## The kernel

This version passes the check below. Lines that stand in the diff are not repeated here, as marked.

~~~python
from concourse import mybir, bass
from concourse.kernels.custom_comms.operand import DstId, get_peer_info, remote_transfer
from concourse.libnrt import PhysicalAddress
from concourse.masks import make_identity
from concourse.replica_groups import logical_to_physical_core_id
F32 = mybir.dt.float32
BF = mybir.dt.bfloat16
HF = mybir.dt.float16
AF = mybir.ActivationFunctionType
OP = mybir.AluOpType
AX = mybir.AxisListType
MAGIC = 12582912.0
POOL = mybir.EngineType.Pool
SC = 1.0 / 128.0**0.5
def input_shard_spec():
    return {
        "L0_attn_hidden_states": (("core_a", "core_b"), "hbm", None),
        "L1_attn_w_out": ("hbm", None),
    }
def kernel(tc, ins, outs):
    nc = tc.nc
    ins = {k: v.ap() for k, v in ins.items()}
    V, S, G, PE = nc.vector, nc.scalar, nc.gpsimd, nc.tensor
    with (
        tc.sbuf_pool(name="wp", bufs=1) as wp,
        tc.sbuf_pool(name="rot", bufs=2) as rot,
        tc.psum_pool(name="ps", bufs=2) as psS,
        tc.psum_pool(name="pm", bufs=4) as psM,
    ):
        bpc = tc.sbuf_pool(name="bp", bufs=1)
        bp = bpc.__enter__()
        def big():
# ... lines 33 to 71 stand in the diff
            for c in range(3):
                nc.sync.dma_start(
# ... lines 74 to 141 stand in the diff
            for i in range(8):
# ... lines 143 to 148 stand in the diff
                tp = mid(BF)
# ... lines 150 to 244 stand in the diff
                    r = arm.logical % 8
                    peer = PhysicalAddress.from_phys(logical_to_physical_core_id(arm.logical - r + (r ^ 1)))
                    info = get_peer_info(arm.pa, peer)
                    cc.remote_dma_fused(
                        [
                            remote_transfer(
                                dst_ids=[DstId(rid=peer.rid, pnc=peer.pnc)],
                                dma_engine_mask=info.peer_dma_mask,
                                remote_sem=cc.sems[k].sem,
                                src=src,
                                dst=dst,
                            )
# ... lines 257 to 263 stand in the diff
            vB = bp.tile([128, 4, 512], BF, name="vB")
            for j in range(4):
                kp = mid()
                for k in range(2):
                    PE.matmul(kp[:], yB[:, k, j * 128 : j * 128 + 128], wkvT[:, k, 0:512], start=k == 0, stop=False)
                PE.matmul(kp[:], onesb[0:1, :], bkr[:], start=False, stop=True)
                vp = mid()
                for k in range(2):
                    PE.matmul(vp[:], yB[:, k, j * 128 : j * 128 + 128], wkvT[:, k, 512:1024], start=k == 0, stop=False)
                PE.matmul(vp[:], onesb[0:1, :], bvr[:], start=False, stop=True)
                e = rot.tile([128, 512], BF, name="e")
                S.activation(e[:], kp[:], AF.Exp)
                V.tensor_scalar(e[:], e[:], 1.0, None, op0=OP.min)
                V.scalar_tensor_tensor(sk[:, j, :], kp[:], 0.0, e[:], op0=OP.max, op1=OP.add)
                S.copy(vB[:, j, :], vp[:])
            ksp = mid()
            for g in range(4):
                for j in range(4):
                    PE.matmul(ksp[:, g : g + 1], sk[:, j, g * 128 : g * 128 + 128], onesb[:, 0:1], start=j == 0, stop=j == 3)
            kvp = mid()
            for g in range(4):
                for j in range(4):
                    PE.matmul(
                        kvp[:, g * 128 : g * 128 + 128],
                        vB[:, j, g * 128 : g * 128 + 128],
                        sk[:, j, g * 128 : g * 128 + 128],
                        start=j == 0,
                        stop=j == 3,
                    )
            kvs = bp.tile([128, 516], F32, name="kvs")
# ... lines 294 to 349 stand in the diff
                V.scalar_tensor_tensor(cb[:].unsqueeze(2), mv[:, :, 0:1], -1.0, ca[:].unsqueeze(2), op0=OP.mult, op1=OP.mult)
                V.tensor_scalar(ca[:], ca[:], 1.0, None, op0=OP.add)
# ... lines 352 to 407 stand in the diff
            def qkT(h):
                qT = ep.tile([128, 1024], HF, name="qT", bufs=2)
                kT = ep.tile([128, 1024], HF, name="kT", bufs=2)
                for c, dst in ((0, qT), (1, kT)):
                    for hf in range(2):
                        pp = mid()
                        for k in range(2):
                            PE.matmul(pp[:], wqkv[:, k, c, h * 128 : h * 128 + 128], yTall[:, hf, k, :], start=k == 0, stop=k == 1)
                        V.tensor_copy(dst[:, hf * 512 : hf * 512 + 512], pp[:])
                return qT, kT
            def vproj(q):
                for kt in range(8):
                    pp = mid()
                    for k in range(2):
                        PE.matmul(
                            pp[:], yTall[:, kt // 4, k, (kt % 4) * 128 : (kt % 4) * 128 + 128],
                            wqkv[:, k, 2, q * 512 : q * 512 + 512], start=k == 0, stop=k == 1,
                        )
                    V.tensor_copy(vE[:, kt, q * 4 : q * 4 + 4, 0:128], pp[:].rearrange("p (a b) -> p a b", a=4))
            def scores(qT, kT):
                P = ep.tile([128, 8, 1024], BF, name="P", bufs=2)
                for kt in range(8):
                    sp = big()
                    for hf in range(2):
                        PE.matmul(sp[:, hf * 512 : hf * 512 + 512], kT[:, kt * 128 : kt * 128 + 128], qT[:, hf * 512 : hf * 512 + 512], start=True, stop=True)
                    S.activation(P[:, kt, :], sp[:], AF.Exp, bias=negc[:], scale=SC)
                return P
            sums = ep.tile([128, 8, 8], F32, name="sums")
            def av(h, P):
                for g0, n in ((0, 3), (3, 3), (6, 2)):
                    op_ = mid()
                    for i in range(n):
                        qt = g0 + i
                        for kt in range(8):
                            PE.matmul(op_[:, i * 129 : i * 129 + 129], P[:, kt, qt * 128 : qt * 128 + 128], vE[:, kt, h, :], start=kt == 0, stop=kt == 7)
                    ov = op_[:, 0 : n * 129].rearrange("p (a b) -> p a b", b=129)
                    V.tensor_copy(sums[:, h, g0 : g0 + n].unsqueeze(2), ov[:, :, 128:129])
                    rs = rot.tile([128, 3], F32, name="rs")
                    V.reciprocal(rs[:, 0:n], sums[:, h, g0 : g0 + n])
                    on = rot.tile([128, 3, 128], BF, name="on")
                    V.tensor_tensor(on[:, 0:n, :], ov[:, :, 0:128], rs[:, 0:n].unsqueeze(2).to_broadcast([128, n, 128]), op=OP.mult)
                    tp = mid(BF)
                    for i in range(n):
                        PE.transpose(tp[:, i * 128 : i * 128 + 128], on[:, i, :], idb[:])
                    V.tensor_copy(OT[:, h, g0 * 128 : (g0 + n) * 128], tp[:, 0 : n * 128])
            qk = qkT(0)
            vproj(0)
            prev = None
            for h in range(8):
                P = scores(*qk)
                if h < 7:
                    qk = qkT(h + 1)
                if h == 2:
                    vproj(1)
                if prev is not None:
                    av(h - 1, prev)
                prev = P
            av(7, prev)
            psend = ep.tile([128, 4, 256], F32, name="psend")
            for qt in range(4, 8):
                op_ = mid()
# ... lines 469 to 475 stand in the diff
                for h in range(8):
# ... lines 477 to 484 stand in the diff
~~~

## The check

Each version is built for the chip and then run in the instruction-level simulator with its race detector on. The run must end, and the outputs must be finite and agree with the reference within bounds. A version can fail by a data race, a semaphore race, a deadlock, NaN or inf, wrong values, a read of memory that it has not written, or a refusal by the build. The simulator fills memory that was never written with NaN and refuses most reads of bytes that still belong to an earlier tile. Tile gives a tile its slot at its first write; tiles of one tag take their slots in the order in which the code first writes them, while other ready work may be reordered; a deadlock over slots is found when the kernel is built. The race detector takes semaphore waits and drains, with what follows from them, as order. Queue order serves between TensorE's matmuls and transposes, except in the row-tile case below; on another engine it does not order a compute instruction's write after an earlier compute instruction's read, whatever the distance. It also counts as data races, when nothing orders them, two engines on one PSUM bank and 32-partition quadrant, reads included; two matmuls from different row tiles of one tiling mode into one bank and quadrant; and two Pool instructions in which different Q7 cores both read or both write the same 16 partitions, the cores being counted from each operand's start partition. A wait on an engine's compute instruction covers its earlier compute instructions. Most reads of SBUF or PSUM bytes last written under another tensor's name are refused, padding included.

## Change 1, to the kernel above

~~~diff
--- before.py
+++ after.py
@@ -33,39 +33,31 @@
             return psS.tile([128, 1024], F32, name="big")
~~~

§ **WHAT IS EXPECTED**: Show the lines of the material that contain the word "rearrange".

§ **ANSWER TO THE EXERCISE**:
                    V.tensor_copy(vE[:, kt, q * 4 : q * 4 + 4, 0:128], pp[:].rearrange("p (a b) -> p a b", a=4))
                    ov = op_[:, 0 : n * 129].rearrange("p (a b) -> p a b", b=129)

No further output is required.